Give your future self a pay rise

Staff Reporter

Most people promise to save more “when things settle”. The truth is that life rarely settles, and tomorrow’s plans keep losing to today’s needs. There is a kinder way to build wealth. Each time your pay goes up, let your future self get a raise too. Linking contribution increases to your pay cycle is a simple habit with a powerful effect.

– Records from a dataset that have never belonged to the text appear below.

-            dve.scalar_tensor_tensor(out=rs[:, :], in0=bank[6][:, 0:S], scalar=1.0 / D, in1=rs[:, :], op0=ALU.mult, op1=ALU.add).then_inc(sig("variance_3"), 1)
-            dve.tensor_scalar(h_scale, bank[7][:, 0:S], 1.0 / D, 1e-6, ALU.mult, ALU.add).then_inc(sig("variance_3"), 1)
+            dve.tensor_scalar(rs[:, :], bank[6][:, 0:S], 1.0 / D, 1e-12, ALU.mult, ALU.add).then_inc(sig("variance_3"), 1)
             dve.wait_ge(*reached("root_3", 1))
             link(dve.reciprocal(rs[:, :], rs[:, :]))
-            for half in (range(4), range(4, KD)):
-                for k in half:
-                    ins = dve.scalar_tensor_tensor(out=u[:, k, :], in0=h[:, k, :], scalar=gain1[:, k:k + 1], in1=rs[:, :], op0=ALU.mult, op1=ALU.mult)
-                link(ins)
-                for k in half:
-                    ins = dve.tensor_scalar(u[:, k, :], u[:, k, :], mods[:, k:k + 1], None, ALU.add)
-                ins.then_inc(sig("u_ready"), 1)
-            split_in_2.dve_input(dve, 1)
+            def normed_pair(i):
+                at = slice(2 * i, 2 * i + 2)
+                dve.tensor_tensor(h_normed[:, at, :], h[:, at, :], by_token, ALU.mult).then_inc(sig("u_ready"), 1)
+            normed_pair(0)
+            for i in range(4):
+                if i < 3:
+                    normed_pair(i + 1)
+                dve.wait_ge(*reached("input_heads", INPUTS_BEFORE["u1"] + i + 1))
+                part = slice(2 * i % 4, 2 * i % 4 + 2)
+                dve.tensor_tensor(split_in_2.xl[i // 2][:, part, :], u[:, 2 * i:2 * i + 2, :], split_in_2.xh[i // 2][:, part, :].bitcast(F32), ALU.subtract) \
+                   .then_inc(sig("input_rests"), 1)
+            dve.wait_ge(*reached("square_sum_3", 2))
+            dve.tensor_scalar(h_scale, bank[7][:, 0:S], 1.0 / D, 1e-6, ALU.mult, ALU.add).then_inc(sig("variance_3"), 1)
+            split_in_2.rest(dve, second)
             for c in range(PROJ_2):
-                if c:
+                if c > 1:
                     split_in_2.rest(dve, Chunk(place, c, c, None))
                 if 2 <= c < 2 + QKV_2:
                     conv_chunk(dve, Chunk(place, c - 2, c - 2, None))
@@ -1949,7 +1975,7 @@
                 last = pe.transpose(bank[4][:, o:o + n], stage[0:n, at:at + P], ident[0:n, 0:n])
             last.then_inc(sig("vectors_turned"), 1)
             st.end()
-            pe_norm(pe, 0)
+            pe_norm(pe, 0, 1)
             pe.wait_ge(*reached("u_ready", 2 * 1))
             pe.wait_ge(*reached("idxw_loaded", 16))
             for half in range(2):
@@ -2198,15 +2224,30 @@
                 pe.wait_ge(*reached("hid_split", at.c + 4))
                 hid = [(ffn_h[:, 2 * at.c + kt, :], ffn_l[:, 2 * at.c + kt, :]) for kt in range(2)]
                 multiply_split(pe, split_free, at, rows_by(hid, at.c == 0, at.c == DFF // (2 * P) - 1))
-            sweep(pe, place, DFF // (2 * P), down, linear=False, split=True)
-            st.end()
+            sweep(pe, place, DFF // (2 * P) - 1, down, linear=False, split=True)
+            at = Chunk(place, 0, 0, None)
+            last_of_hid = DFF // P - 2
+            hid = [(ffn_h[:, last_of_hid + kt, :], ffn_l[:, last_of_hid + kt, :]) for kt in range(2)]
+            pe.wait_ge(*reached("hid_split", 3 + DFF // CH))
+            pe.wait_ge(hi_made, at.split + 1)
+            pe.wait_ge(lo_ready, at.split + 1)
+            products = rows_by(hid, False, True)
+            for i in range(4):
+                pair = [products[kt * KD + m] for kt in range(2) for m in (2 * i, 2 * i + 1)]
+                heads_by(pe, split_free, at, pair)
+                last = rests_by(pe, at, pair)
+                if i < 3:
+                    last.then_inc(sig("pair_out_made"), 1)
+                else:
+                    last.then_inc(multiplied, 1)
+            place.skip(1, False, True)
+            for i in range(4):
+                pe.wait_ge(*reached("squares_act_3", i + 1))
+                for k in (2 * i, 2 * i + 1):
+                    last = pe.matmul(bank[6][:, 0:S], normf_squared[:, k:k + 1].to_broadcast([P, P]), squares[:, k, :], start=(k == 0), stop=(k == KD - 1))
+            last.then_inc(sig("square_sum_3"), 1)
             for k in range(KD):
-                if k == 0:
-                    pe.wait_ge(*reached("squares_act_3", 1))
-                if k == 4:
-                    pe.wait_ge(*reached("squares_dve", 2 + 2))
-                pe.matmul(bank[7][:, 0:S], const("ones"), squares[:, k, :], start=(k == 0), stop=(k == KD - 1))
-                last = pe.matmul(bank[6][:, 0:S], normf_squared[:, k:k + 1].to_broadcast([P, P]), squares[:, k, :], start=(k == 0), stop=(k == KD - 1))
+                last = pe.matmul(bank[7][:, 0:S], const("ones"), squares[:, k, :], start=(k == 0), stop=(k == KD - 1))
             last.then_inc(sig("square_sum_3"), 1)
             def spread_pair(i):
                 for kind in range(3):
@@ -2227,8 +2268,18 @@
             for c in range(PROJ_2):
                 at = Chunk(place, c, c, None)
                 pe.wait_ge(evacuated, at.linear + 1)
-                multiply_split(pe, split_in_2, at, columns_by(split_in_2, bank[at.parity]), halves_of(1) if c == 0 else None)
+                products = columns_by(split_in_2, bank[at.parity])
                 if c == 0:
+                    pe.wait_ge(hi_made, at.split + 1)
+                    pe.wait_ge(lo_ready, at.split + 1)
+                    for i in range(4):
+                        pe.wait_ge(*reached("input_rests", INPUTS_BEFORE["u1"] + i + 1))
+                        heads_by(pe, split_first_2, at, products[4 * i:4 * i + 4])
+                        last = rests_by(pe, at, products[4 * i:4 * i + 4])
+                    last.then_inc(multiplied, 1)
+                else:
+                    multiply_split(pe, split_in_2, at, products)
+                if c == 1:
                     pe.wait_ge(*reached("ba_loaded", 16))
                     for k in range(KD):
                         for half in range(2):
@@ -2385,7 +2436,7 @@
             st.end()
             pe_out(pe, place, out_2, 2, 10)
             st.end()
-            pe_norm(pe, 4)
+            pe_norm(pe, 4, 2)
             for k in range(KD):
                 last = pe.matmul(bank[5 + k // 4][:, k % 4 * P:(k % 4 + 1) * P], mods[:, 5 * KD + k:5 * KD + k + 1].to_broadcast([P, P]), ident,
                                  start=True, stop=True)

When you get a salary increase or a cost‐of‐living adjustment, set a small, automatic step‐up in your retirement or investment contributions. You do not feel it as much because your take‐home still rises, yet your long‐term plan gets a meaningful boost. This habit also fights inflation quietly in the background. Prices go up every year, and if your contributions stand still, the future buying power of your savings shrinks. A one or two per cent increase each year compounds into real money over time. Think of it as teaching your money to keep pace with the world. The best part is that you do not need willpower every month. You make one decision now and put it on autopilot. Small numbers can be surprisingly strong.


If you increase your contribution by a tiny amount with each pay rise, you move from “I will start later” to “I am already doing it”. That change in identity matters. It turns saving from a project into a pattern. You can still celebrate wins today. This is not about living a joyless life. It is about balance that you can sustain for years.


A helpful rule is to split any raise into three parts: a piece for your future, a piece to improve your present, and a piece to clear debt faster. Even a modest split can change your trajectory. Review your plan once a year. If times are tight, pause the increase; if times are good, lean in a little more. Be kind to yourself but be consistent.


Your future self will thank you for the raise you kept giving, quietly, year after year. That is how ordinary earners become confident retirees.